LIVIA e CHIARA notano che Enzo è se stesso, e dunque la sua natura, anche quando si reprime, vive nel progetto e gode dei suoi risultati. La rabbia che prova quando viene umiliato e l’impulso a reagire vanno considerati come una reazione normale e non una violazione della sua parte più vera. E’ giusto che l’uomo non soffochi i suoi sentimenti ma impari ad amministrarli, come di fatto è accaduto ad Enzo. Progettare e tenere conto delle relazioni sono aspetti della vera natura di un essere umano, tanto quanto è vero il suo impulso a reagire.

 

GIANNI: Mi rivedo molto nello scritto. Io parlo più con me stesso che con gli altri. Nel passato, avevo chiesto io alla mia parte negativa di schiacciare la mia parte fragile. Oggi, invece, voglio cercare di fondere la mia forza con la mia fragilità.

 

PASQUALE: Anch’io mi vedo in questo scritto. Non vedo una divisione netta tra il bene e il male; si tratta di una ricerca di nuove prospettive. Prima vivevo con una sola prospettiva che non mi ha permesso di accorgermi della ricchezza che mi circonda, di valorizzarla e di poterne godere. Non mi ponevo domande. Poi mi sono chiesto: ma è possibile che la vita sia solo questo? Oggi, non mi accorgo di essere in conflitto con me stesso, cerco di sfruttare la mia energia per farle fare cose diverse. Per il momento, dico queste cose mosso dalla curiosità e dall’interesse; poi verificherò se verrò gratificato o meno.

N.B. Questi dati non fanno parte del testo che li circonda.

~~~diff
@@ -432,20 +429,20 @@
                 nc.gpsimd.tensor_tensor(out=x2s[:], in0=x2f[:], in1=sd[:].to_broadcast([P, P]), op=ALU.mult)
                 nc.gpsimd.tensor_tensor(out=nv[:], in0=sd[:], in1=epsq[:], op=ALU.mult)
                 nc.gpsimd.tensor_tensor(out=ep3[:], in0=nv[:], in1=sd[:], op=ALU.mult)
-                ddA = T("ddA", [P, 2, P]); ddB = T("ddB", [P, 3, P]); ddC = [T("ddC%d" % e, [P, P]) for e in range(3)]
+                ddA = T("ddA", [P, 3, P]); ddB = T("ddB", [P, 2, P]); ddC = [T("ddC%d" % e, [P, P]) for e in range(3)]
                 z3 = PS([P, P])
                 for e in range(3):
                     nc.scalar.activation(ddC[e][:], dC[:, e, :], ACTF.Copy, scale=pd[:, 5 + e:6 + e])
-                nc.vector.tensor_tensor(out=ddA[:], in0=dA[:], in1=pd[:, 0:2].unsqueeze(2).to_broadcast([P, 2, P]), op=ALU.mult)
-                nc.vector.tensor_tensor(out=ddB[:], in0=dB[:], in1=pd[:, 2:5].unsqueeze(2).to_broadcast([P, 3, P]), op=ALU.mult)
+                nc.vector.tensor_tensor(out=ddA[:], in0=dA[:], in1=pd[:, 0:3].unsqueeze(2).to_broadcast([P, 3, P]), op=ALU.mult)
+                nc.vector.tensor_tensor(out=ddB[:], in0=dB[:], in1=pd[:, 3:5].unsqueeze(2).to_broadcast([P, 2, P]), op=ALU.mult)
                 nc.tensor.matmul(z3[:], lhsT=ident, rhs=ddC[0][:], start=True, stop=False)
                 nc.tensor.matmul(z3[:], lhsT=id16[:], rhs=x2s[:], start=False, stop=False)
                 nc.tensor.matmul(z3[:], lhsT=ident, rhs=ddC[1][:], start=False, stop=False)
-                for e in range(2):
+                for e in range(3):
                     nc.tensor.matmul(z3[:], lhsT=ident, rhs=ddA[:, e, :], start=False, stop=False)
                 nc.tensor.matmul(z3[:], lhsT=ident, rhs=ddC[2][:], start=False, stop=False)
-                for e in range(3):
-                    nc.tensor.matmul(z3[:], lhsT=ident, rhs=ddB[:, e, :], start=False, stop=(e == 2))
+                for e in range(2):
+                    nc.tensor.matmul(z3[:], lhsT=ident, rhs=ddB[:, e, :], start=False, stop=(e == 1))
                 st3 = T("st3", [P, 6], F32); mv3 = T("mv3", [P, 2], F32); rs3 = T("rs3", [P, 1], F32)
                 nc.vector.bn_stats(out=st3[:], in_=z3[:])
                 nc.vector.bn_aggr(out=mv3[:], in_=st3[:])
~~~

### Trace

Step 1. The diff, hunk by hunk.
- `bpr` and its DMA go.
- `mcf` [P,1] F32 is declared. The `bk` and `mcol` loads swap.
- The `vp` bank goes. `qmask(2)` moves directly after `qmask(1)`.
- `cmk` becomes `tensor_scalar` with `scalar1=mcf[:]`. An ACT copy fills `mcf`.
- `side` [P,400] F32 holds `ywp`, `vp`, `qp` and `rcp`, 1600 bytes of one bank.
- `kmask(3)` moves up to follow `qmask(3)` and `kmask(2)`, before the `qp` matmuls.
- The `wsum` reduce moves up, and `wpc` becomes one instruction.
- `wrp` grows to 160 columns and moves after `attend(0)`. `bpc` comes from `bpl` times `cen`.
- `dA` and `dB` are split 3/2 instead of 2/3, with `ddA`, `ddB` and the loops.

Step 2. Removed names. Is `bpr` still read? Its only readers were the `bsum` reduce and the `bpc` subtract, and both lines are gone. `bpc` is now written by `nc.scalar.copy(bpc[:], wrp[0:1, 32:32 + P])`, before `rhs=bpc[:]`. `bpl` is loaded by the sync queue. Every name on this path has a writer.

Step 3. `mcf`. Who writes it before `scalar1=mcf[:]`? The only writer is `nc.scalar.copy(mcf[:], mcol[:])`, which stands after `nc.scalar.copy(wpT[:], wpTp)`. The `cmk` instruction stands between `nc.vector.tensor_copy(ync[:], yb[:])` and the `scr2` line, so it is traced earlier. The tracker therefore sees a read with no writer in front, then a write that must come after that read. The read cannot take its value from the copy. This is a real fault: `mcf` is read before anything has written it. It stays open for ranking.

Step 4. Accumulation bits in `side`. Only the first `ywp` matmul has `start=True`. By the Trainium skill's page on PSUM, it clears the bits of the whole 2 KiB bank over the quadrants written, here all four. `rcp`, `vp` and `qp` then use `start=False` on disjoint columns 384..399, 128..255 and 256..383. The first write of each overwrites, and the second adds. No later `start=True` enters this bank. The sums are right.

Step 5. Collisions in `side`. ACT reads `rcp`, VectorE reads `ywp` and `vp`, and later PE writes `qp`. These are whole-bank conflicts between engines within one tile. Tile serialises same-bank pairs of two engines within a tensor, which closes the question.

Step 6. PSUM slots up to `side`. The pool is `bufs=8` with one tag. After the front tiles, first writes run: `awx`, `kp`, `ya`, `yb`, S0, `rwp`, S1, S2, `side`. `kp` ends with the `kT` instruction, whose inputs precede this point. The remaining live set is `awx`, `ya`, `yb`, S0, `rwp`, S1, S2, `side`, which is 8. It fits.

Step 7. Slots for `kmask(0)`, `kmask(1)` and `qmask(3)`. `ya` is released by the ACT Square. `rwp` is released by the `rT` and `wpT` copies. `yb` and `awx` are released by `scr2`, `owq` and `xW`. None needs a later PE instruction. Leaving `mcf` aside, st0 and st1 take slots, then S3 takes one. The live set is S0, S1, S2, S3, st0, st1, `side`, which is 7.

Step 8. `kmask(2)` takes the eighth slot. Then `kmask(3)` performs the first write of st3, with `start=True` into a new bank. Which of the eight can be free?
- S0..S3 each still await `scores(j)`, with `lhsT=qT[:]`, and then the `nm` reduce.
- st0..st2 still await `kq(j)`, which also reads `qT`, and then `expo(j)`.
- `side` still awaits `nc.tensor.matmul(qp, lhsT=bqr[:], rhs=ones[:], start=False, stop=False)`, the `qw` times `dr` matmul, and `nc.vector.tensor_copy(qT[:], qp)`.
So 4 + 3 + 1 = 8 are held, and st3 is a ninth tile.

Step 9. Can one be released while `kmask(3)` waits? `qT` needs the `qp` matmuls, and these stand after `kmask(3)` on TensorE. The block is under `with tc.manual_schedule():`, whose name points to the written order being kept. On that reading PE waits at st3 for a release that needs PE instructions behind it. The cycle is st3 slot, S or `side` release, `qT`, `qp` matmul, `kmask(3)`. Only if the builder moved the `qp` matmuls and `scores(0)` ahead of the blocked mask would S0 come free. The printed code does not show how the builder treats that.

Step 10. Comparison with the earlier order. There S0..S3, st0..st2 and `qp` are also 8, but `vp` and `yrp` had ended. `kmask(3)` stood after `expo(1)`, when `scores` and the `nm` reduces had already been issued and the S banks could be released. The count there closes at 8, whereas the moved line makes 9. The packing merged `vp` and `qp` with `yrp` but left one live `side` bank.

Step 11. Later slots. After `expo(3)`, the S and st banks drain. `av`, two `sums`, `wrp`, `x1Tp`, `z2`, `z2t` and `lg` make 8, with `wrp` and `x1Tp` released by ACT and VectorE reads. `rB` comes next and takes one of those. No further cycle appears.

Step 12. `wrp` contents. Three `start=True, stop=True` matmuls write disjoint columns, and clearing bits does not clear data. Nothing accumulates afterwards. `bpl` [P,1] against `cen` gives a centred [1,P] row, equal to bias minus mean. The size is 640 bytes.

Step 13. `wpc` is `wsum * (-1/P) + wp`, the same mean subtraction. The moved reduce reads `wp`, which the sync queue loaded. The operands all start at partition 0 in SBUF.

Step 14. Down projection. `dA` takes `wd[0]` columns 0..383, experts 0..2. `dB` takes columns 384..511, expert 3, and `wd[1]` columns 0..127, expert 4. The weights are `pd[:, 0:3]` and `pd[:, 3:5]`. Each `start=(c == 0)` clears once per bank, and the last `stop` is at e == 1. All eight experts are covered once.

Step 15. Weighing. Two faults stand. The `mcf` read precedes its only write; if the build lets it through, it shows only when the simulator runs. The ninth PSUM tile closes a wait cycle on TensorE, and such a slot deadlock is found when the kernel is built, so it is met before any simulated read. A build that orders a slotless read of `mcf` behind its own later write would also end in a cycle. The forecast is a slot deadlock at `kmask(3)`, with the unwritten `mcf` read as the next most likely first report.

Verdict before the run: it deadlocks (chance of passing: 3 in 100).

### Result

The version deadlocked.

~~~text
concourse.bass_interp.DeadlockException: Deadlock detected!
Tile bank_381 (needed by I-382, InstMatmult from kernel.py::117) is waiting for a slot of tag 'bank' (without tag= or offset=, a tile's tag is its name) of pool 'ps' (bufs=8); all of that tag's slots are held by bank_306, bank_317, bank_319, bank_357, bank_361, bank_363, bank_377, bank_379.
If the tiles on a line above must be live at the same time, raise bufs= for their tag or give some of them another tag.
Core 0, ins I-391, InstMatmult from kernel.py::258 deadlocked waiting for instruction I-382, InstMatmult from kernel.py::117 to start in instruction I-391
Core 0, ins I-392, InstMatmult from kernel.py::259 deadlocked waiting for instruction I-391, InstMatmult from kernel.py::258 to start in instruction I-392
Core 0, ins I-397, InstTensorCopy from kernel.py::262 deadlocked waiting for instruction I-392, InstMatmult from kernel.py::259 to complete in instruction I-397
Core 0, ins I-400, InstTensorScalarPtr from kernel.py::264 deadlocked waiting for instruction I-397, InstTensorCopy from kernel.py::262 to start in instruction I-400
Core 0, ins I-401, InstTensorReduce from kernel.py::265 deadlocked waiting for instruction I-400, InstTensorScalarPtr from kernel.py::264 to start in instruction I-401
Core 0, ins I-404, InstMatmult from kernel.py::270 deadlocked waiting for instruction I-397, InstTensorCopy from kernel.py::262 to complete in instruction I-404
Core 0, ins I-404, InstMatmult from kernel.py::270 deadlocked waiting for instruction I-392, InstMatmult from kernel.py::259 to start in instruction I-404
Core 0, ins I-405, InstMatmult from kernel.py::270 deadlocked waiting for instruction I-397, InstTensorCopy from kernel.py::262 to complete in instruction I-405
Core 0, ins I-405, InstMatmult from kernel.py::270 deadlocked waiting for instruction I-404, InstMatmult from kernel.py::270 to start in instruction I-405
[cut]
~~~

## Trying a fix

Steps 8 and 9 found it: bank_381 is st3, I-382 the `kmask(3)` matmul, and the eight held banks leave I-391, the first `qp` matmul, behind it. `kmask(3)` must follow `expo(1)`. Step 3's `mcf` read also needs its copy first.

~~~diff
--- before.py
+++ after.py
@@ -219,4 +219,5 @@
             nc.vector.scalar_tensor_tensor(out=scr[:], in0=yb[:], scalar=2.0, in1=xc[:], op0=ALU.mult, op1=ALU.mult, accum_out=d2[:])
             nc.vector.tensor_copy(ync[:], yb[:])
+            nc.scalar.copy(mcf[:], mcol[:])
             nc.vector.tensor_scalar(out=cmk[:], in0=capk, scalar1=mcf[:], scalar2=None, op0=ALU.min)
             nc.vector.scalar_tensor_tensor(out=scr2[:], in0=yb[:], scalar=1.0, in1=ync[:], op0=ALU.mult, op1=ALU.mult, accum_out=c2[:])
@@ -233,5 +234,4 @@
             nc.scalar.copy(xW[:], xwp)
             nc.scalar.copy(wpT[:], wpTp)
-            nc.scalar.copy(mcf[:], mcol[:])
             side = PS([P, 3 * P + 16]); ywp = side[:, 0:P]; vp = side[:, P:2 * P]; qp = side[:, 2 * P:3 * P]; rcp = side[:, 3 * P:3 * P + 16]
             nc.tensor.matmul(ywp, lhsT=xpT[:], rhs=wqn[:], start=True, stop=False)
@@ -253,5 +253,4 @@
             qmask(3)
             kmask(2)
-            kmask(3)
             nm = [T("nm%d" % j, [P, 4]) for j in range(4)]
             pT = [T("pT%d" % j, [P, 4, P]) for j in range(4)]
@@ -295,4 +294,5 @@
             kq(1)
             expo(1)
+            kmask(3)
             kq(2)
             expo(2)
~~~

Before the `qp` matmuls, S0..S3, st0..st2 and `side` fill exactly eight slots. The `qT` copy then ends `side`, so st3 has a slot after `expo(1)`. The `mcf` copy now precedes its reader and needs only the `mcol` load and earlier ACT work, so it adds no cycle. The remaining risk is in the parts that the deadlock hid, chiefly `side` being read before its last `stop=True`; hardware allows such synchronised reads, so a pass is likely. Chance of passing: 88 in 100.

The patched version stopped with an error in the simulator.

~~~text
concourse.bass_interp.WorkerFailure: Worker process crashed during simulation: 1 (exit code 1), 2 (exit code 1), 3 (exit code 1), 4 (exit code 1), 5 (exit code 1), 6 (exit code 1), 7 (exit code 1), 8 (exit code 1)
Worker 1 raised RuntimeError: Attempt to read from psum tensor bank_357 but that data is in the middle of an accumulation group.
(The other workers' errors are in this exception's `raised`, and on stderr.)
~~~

Oggi mi rendo conto che il piacere non è dato solo dalle cose materiali, ma ad esempio anche dalla gioia di andare con la propria famiglia a fare una gita al mare. Queste, che sembrano piccole cose, un tempo non me le godevo, non le valorizzavo. Non voglio fare il buono, è solo che arriva un momento nella vita in cui fai un bilancio e capisci che vuoi vedere cose diverse rispetto a quelle già viste.

 

LEO: Mi piace ripensare alle parole di Enzo e di Pasquale. Anch’io oggi voglio godermi quelle esperienze che nel passato mi sono precluso. Penso al diavoletto e all’angioletto. Prima il diavoletto diceva all’angioletto: vieni con me che ti dico cosa fare. Ora accade il viceversa. Senza rinnegare niente e nessuno. Anche la parte peggiore vuole fare cose buone: so che non posso recuperare il passato, ma non voglio perdermi il futuro.

 

LIVIA: La parte che qualcuno –senza farsi sentire da tutti- ha chiamato “selvaggia”, nella mia esperienza, è la parte di me che ha provato molta rabbia perché si è sentita tradita, non ascoltata, non accudita. Questa parte, per sentire di avere forza, ha soffocato l’altra e non le ha permesso di crescere, tanto che ho progressivamente smesso di sentire la sua voce.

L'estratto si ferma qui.